Sunday, 30 November 2014

Christmas and the Gods

God coming and being involved in creation, with an emptying or divesting of the powers of godhead, and becoming an infant, small and vulnerable is at the heart of the Christmas message.

But the communion of gods and humans is not unknown in the Pagan world. Notoriously, of course, there is the story of Zeus and Leda, described in Apollodorus:

"Zeus in the form of a swan consorted with Leda, and on the same night Tyndareus cohabited with her; and she bore Pollux and Helen to Zeus, and Castor and Clytaemnestra to Tyndareus."

The meaning of the word "consorted" varies but the Greek carries overtones of seduction or rape. We are with the gods as described by the pre-Socratic philosopher Xenophanes, who critiqued these antics of the gods:

"Homer and Hesiod have attributed to the gods all sorts of things which are matters of reproach and censure among men: theft, adultery and mutual deceit."

Xenophanes went on to criticise how human beings created gods in their own image:

But mortals suppose that gods are born,
wear their own clothes and have a voice and body. (frag. 14)

Ethiopians say that their gods are snub-nosed and black;
Thracians that theirs are blue-eyed and red-haired. (frag. 16)

But if horses or oxen or lions had hands
or could draw with their hands and accomplish such works as men,
horses would draw the figures of the gods as similar to horses, and the oxen as similar to oxen,
and they would make the bodies
of the sort which each of them had. (frag. 15)

Xenophanes himself was not a monotheist, but tended towards monotheism:

One god is greatest among gods and men,
Not at all like mortals in body or in thought. (frag. 23)

This concept formed a foundation within Platonism and Neo-Platonism, where God was defined in terms far removed from the domain of human beings. This was a great god, a being above all beings, beyond the vices of mere mortals, a being apart, unchangeable, impassable,  not like "mortals in body or in thought".

Judaism approached the matter differently. Humans were made in the "image of God", they may not have possessed attributes of divinity, but they reflected that image, however disfigured and scarred it might seem.  And their God was very different. Sometimes the texts present a God of blood, a God who orders slaughter, but there are later texts which tell the Israelites that God is not on their side, he is a God of justice and mercy, and if their society becomes corrupt, he will destroy it.

The experience of the Babylonian capture of Jerusalem and the exile led to a divergence between those who wanted to return to a mythical purity of the past, and those who saw God suffering with his people, and called for an end to empty sacrifices, and spoke of the suffering servant, where God was deeply involved with his creation and his people, not as a distant ruler, but as one who suffered and wept alongside them.

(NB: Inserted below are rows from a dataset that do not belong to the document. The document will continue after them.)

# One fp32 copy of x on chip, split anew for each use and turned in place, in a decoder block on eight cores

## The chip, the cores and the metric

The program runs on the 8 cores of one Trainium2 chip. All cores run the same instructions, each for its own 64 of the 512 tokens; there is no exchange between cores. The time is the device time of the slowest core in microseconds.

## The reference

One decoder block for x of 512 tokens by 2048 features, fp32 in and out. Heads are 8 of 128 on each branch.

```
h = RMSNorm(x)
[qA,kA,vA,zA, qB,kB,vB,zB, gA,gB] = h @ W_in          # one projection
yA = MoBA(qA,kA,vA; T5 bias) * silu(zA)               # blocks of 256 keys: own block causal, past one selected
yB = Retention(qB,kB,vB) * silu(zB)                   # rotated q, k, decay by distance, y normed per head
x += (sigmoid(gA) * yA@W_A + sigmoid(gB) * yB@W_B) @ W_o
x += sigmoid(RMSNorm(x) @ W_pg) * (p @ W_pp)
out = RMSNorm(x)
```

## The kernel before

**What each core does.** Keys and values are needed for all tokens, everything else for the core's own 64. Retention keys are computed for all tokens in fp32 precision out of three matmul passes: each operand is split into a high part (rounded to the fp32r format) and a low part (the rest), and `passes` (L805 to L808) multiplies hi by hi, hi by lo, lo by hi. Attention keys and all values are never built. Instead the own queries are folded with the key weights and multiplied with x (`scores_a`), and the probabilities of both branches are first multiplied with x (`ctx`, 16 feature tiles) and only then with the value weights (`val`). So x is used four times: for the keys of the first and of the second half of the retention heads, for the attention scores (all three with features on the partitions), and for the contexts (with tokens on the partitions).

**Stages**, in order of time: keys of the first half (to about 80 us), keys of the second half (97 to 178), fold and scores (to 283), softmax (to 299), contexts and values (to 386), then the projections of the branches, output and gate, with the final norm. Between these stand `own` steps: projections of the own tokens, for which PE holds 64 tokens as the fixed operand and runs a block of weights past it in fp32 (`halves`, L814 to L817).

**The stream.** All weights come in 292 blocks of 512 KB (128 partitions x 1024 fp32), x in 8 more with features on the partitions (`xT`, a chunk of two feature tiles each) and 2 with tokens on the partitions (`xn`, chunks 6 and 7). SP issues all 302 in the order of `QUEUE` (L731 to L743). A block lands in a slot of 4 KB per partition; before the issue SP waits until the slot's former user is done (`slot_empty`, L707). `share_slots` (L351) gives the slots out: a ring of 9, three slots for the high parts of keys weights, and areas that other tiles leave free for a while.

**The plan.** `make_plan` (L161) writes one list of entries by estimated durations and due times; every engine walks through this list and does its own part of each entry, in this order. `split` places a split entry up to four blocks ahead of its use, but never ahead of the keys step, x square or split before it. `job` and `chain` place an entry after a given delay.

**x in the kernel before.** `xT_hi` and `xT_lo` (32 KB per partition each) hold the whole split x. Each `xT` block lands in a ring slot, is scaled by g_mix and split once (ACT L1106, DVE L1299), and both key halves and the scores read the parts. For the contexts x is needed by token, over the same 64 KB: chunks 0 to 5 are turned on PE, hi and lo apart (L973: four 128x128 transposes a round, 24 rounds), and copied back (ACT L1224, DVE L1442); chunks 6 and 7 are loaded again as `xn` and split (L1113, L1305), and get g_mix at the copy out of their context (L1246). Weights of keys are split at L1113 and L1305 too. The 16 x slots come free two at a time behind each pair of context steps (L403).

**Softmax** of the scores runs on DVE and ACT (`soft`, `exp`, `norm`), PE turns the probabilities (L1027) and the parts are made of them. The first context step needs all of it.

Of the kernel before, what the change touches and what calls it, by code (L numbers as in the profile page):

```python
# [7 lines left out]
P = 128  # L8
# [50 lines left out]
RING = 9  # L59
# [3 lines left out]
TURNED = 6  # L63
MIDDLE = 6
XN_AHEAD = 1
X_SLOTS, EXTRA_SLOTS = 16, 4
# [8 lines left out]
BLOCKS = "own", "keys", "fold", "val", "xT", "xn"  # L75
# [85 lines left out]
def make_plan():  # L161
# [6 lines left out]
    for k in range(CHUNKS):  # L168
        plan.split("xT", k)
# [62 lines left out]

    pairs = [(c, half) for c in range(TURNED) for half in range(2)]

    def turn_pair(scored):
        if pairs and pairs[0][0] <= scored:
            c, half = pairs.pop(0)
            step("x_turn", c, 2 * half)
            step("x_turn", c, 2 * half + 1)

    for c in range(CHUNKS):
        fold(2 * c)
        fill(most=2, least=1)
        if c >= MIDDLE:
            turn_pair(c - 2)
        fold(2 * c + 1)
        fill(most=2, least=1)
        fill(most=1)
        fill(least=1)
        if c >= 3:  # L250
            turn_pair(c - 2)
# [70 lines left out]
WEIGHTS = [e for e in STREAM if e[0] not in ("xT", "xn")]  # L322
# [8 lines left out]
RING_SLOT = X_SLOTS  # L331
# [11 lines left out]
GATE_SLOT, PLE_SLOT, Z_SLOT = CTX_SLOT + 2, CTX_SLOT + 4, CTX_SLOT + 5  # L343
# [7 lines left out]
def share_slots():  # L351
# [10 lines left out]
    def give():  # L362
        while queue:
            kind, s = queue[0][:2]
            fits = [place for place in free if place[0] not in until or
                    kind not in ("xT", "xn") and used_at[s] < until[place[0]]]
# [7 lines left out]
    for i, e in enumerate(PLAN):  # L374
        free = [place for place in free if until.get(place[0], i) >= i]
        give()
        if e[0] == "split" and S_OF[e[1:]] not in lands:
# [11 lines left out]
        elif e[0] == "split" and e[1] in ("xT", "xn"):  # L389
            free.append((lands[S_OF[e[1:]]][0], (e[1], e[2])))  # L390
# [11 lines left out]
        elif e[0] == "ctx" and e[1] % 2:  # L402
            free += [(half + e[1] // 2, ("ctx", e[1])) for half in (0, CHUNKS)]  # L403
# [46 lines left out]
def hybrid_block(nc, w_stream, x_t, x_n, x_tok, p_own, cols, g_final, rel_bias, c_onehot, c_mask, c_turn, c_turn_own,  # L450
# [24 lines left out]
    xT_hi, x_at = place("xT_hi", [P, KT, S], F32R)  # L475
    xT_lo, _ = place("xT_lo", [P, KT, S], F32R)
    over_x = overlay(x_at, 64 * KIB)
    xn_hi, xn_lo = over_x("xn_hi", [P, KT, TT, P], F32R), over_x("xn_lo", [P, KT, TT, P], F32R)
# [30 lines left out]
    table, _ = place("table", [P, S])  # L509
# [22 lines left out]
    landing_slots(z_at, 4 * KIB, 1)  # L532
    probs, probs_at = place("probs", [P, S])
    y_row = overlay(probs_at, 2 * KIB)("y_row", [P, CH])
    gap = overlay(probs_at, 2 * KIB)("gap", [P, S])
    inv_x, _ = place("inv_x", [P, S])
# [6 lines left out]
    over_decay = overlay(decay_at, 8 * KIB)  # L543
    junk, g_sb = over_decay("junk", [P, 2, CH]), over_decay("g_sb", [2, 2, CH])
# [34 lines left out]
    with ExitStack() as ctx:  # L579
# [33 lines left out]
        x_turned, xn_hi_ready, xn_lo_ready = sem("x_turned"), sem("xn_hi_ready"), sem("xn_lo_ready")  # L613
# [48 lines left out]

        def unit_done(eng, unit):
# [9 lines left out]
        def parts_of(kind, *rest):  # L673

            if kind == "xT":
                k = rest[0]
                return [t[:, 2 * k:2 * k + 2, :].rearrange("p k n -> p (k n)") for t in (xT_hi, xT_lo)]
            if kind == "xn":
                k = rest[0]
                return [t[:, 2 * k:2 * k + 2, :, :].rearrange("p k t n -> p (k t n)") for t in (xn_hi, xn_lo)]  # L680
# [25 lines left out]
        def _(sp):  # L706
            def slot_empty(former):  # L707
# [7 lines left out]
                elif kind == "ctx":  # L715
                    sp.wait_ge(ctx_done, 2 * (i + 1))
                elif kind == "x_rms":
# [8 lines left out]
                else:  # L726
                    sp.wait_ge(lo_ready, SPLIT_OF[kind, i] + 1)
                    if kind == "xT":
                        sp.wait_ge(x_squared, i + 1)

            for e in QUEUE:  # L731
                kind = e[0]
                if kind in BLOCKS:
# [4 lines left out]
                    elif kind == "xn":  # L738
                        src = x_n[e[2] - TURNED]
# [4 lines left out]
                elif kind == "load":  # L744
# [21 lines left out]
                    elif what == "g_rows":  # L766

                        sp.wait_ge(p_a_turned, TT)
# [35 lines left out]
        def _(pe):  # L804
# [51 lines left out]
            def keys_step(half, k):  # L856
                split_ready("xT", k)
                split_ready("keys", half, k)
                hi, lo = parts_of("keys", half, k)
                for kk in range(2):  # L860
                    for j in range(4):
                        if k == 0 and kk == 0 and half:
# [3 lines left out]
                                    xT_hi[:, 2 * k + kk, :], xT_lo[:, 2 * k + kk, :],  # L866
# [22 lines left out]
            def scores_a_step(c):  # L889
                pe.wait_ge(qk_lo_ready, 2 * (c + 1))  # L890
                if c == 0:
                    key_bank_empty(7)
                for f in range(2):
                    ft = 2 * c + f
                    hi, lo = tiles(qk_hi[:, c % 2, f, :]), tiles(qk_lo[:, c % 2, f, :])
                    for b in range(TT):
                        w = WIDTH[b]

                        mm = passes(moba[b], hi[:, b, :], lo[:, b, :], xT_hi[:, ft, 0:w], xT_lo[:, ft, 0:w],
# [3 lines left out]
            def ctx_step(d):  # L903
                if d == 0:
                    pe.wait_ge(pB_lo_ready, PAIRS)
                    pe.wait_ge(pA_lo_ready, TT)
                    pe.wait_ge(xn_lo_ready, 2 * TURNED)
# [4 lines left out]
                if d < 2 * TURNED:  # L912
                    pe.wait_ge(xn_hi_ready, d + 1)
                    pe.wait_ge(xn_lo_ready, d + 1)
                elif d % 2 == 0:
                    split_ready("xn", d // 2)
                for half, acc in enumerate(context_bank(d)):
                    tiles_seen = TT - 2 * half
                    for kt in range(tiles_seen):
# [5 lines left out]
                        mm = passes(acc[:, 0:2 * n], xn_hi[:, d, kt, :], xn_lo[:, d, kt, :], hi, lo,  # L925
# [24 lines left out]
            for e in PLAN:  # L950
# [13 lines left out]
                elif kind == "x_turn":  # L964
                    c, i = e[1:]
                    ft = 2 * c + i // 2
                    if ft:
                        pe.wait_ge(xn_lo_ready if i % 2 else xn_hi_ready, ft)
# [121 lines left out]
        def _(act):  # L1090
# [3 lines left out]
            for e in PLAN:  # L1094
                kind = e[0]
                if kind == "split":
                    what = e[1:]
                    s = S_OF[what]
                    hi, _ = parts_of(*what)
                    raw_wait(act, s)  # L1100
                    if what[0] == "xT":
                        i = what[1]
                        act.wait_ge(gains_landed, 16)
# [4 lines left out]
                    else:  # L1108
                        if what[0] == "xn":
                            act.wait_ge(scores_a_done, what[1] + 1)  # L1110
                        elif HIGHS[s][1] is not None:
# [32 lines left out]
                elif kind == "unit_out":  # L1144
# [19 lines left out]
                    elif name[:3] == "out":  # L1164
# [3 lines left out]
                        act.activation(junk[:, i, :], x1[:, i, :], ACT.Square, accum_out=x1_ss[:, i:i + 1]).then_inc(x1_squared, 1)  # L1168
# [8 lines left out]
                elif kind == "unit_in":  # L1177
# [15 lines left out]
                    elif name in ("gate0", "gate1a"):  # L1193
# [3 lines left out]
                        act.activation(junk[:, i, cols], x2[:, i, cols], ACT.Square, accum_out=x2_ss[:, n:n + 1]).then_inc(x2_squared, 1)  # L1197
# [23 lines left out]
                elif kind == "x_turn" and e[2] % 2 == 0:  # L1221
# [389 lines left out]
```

This is very different from the Greek perceptions of deity, of gods and goddesses in the splendour of Mount Olympus, or the philosopher's God, remote and abstract. And that background, within Judaism, is where the Christmas story comes in.

That is why I think the story resonates with us today. And it is all about story, and the power of story to present images of deity and infancy which are so powerful that they still find their way into nativity plays today.

It would perhaps be disingenuous to say that whether or not it happened doesn't matter. Christians believe very much that it was something happening in history as well as story, but the power of the narrative comes from story, and not theology. It is not creed but narrative, a story of God becoming an outcast from himself, living among those outcast at the edge of society.

We are, after all, story telling creatures, and it is stories that we need to draw on for strength, inspiration, understandings of the world. Where our focus becomes too narrow, and we lose sight of story, we may be very successful - as in business - but we lost something of what it is to be human.

Children instinctively respond to stories, and unless we become deadened by the everyday, the Christmas story still elicits a response in us. It is an ancient story enacted and retold with a wide appeal that speaks to the inner child, and can reawaken, for Christmas at least, that sense of wonder and mystery.

That is part of the lesson of Scrooge. As an anonymous quote puts it -" the successful man is the average man, focussed", and Scrooge was an average man, supremely focussed on his business, and very successful as a result, but forgetting that, as Marley reminded him, mankind should have been his business.